Most owners of printing and packaging companies are generally familiar with EBITDA, EBITDA multiples, and the effect they have on the valuation of their businesses. Because buyers of businesses in almost all industries (not just printing and packaging) use multiples of EBITDA to determine value, selling owners should make certain they also understand how EBITDA is calculated, what the multiples represent, and what it all means for the kinds of offers they are likely to receive.
EBITDA stands for earnings before interest, taxes, depreciation, and amortization. It essentially measures how much operating cash flow the business generates. Besides setting a baseline for valuation, this also gives the buyer a way to compare similar businesses by focusing on their underlying profitability.

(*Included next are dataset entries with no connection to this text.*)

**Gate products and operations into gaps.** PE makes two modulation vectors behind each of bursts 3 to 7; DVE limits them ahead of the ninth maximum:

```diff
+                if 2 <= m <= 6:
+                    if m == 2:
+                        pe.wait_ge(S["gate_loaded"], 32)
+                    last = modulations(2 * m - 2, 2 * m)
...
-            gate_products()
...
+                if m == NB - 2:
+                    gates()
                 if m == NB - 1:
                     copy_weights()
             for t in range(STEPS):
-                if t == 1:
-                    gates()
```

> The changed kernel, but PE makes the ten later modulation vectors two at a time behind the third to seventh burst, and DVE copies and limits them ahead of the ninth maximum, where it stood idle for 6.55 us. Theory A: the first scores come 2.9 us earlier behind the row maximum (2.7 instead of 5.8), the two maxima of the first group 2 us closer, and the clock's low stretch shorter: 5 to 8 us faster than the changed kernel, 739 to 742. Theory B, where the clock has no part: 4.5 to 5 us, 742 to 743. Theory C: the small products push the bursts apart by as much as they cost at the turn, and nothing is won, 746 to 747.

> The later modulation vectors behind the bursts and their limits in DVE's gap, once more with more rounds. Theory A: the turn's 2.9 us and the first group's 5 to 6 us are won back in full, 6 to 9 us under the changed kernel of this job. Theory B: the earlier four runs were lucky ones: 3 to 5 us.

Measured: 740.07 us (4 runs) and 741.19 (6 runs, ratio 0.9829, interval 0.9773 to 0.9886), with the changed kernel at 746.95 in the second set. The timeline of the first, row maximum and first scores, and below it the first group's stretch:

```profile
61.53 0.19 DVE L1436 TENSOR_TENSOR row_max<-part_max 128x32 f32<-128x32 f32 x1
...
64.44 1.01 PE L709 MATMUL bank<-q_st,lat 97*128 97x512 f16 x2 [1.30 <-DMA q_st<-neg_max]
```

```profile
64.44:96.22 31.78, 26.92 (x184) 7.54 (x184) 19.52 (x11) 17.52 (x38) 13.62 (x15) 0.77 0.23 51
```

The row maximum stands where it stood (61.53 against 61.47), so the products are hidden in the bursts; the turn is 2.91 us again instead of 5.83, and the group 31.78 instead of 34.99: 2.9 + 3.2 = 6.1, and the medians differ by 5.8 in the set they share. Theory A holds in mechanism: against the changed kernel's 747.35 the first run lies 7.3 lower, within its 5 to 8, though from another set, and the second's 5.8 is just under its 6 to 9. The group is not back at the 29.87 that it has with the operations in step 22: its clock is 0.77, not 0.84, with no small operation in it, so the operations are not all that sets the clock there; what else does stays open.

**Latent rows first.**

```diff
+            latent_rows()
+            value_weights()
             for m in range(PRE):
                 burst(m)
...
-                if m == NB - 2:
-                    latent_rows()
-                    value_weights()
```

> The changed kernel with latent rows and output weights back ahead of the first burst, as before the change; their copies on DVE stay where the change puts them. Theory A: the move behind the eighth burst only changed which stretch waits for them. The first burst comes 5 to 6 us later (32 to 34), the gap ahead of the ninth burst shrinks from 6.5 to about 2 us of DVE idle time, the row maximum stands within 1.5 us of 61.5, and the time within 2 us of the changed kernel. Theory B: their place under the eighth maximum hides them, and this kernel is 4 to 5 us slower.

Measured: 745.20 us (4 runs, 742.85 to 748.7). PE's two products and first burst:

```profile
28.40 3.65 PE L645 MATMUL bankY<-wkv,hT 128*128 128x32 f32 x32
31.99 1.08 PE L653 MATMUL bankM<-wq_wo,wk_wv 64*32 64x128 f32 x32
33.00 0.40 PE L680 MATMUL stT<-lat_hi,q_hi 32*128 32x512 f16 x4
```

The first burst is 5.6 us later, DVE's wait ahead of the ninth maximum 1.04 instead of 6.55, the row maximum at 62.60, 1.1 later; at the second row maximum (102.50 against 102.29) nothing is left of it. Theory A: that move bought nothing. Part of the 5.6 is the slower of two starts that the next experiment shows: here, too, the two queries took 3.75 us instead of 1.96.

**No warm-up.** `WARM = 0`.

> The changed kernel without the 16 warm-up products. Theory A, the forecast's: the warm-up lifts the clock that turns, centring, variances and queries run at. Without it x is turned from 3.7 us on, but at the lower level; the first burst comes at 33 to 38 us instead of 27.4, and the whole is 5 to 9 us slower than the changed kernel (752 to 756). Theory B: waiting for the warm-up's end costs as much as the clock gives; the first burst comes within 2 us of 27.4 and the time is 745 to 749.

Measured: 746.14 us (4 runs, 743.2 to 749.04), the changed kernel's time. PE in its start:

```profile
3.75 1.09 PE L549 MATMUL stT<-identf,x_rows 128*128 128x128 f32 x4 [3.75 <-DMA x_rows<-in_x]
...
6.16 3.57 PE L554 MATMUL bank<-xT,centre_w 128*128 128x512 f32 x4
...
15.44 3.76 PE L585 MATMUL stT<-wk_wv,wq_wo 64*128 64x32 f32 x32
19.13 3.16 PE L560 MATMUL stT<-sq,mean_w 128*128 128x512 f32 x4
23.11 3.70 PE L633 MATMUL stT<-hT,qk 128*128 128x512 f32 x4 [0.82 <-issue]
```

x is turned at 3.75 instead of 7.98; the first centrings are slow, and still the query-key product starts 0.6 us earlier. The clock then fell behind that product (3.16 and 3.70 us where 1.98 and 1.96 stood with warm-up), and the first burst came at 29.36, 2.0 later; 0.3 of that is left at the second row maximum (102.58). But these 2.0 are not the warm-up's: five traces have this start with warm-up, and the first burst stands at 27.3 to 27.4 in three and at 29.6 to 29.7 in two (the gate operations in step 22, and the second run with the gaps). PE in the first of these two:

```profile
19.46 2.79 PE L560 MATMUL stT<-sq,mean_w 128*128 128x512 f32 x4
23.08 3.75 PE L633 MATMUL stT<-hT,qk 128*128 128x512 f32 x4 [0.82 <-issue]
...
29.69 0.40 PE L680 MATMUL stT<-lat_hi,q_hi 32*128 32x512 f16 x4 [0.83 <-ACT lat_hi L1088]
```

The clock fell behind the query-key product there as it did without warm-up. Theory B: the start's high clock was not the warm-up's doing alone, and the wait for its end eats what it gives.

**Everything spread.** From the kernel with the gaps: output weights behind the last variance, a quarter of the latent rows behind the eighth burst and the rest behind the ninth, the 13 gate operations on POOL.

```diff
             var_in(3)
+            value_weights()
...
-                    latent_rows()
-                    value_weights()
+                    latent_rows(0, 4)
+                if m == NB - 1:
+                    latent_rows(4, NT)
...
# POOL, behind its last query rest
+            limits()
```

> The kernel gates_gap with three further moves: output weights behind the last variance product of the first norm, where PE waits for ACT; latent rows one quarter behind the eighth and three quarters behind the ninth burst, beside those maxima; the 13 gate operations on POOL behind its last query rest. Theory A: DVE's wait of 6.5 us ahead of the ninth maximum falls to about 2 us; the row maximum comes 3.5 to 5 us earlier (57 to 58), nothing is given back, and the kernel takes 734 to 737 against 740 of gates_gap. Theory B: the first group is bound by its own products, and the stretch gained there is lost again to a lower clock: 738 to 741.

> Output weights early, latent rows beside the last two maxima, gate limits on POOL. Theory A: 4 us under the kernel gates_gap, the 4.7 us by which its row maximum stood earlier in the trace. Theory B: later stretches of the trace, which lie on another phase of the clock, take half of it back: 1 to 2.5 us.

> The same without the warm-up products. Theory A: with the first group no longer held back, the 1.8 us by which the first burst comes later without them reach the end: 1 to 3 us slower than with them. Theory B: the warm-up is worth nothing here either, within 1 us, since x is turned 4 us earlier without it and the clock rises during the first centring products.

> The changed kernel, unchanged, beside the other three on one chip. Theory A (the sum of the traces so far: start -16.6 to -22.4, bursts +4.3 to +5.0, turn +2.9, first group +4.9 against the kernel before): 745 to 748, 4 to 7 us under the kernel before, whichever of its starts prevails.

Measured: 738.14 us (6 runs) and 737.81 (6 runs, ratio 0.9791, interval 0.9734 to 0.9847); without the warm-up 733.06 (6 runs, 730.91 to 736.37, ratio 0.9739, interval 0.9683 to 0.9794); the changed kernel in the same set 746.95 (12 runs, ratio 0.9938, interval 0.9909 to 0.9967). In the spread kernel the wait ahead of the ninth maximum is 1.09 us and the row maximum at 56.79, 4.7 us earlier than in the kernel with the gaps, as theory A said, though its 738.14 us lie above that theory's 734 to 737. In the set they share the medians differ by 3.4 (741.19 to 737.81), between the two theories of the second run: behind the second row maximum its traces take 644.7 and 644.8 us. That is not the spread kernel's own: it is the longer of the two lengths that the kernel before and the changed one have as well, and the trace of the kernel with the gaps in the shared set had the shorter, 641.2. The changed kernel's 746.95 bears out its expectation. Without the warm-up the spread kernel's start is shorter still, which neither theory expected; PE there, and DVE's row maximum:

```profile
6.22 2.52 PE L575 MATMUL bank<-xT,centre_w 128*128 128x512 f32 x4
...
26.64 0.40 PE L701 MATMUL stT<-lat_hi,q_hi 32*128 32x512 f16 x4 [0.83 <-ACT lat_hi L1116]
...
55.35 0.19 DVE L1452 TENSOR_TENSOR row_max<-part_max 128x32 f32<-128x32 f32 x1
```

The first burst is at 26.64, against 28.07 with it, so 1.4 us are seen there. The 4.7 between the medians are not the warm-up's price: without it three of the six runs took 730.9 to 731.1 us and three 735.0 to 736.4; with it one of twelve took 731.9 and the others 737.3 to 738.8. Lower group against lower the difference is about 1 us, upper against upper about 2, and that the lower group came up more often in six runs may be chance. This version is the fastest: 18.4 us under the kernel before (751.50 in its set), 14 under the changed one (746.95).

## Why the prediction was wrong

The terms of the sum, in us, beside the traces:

A company’s EBITDA is calculated by taking net income and adding back interest expense, taxes, and the costs of depreciation and amortization. Also added back are any discretionary expenses the owner currently incurs, but will cease after the sale closes. Country club dues, company cars for personal use, and payments to non-participating family members are just a few of the many potential addbacks that are sometimes relevant in a privately-held business.

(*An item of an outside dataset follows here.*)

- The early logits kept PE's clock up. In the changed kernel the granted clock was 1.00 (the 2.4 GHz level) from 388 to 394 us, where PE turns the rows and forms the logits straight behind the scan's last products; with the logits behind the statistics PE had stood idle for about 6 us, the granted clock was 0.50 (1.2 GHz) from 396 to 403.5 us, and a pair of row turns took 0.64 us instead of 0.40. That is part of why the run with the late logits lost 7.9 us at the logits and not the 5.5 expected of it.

The buyer multiplies EBITDA that has been adjusted in this way to arrive at an offering price. The higher the multiple of EBITDA, the greater the size of the offer. Deciding what the multiple will be is where the process becomes somewhat subjective. While two companies might have similar EBITDA numbers, the multiples they attract could differ according to the types of businesses they are, the capabilities they have, the print markets they serve, and the age and efficiency of their equipment.
Two Qs of Decision-Making
The multiple reflects the buyer’s sense of which companies will be the most profitable to invest in. Buyers use both qualitative and quantitative measures to determine this. Qualitatively, customer loyalty, competition-proof specialties, and first-class management talent tend to attract higher multiples. Sales and earning growth, non-concentrated accounts, and critical mass within a market are among the quantitative factors buyers want to see.

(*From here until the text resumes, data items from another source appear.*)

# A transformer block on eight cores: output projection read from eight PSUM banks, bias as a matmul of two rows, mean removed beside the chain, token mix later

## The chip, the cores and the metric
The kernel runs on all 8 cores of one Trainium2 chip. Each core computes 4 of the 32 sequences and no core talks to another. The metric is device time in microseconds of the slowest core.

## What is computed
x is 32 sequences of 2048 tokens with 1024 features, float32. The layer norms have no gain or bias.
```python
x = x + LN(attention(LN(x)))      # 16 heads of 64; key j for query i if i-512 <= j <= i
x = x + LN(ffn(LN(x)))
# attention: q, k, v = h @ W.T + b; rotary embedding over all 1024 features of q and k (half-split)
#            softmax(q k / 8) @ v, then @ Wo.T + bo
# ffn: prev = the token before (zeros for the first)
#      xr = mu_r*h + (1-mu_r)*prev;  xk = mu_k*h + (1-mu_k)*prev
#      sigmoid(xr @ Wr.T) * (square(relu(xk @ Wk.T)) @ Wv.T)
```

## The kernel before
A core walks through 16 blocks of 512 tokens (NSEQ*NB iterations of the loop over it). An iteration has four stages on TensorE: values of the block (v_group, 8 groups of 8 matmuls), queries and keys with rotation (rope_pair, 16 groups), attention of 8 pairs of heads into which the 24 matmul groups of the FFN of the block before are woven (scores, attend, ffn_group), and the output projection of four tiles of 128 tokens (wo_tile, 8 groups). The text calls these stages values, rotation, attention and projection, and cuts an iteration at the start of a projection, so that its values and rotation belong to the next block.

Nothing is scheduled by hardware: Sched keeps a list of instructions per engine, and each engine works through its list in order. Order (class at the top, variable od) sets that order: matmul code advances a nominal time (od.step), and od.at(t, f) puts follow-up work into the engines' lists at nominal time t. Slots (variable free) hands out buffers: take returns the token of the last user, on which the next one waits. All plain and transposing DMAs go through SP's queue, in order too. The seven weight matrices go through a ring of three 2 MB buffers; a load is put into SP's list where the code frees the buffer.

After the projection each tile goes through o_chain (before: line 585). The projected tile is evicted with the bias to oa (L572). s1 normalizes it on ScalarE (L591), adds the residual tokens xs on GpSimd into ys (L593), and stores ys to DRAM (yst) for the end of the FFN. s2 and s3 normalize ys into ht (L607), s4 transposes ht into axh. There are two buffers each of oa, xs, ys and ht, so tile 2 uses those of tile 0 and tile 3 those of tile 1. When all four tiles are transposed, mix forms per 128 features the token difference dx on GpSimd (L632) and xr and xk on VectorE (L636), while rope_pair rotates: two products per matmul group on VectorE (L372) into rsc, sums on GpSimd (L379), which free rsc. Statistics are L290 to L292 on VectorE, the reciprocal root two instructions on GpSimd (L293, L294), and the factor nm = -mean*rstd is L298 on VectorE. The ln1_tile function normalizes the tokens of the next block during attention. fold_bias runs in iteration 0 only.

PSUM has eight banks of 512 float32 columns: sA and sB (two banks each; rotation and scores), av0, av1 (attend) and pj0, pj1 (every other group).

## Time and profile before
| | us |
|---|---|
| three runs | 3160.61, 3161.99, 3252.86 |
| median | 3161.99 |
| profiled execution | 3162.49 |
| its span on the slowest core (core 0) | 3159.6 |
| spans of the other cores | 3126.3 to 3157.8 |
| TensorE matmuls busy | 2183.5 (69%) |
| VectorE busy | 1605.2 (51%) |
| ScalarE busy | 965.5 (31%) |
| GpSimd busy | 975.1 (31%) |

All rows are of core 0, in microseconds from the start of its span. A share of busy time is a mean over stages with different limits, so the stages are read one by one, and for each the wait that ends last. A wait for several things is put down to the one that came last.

Generally speaking, the greater the organic growth a printing business has experienced, and the less exposure to recession the business has, the higher its multiple of EBITDA will be. This has a great deal to do with the market segments the company is most active in.
Right now, a packaging printer serving makers of OTC personal care products such as toothpaste is a lot more recession-proof than, say, a commercial printer concentrated in travel and hospitality. Buyers are sophisticated enough to know which sectors will be most stable and profitable in the long run, and they will pick their acquisition targets accordingly.
A company’s product applications and technical capabilities will also influence its EBITDA multiple. In buyers’ eyes, the premium segments for print include large-format and POP, Web-to-print, customized 1:1 direct marketing, and data analytics. Nearly everything commands a premium in packaging, from corrugated to flexible.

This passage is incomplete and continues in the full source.